# [The task]
In full and without change, return each entry.
(Records provided begins)
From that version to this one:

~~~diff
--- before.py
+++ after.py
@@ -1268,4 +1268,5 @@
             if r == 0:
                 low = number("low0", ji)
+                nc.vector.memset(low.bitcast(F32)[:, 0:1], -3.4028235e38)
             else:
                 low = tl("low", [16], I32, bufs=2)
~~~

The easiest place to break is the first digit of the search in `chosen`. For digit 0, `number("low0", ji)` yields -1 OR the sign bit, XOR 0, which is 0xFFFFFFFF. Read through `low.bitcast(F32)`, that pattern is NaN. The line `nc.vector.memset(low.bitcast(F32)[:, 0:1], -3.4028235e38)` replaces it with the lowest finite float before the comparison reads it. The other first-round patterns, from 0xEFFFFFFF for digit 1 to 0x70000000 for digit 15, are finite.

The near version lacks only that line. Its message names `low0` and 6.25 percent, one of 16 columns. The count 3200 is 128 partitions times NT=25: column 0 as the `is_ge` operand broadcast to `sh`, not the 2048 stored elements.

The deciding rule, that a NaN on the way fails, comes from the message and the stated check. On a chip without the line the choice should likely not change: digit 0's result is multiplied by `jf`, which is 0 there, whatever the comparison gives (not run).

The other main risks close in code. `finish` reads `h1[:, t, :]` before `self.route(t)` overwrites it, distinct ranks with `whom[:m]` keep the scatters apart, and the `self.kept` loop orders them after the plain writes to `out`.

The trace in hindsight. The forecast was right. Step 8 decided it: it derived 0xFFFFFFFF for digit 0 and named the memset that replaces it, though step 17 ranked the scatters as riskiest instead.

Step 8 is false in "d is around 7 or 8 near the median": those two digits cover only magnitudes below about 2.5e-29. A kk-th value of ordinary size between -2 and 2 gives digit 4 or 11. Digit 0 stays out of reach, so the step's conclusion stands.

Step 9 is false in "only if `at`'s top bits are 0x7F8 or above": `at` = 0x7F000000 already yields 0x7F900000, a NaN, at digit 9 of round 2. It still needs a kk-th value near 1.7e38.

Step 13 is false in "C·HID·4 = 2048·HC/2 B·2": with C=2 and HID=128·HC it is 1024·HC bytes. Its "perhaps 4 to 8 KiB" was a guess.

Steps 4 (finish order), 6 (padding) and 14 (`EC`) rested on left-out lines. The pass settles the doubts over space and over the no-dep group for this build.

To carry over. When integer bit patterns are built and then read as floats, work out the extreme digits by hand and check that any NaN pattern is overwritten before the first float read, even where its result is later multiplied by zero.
(Records provided ends)
# [Response to the task]
From that version to this one:

~~~diff
--- before.py
+++ after.py
@@ -1268,4 +1268,5 @@
             if r == 0:
                 low = number("low0", ji)
+                nc.vector.memset(low.bitcast(F32)[:, 0:1], -3.4028235e38)
             else:
                 low = tl("low", [16], I32, bufs=2)
~~~

The easiest place to break is the first digit of the search in `chosen`. For digit 0, `number("low0", ji)` yields -1 OR the sign bit, XOR 0, which is 0xFFFFFFFF. Read through `low.bitcast(F32)`, that pattern is NaN. The line `nc.vector.memset(low.bitcast(F32)[:, 0:1], -3.4028235e38)` replaces it with the lowest finite float before the comparison reads it. The other first-round patterns, from 0xEFFFFFFF for digit 1 to 0x70000000 for digit 15, are finite.

The near version lacks only that line. Its message names `low0` and 6.25 percent, one of 16 columns. The count 3200 is 128 partitions times NT=25: column 0 as the `is_ge` operand broadcast to `sh`, not the 2048 stored elements.

The deciding rule, that a NaN on the way fails, comes from the message and the stated check. On a chip without the line the choice should likely not change: digit 0's result is multiplied by `jf`, which is 0 there, whatever the comparison gives (not run).

The other main risks close in code. `finish` reads `h1[:, t, :]` before `self.route(t)` overwrites it, distinct ranks with `whom[:m]` keep the scatters apart, and the `self.kept` loop orders them after the plain writes to `out`.

The trace in hindsight. The forecast was right. Step 8 decided it: it derived 0xFFFFFFFF for digit 0 and named the memset that replaces it, though step 17 ranked the scatters as riskiest instead.

Step 8 is false in "d is around 7 or 8 near the median": those two digits cover only magnitudes below about 2.5e-29. A kk-th value of ordinary size between -2 and 2 gives digit 4 or 11. Digit 0 stays out of reach, so the step's conclusion stands.

Step 9 is false in "only if `at`'s top bits are 0x7F8 or above": `at` = 0x7F000000 already yields 0x7F900000, a NaN, at digit 9 of round 2. It still needs a kk-th value near 1.7e38.

Step 13 is false in "C·HID·4 = 2048·HC/2 B·2": with C=2 and HID=128·HC it is 1024·HC bytes. Its "perhaps 4 to 8 KiB" was a guess.

Steps 4 (finish order), 6 (padding) and 14 (`EC`) rested on left-out lines. The pass settles the doubts over space and over the no-dep group for this build.

To carry over. When integer bit patterns are built and then read as floats, work out the extreme digits by hand and check that any NaN pattern is overwritten before the first float read, even where its result is later multiplied by zero.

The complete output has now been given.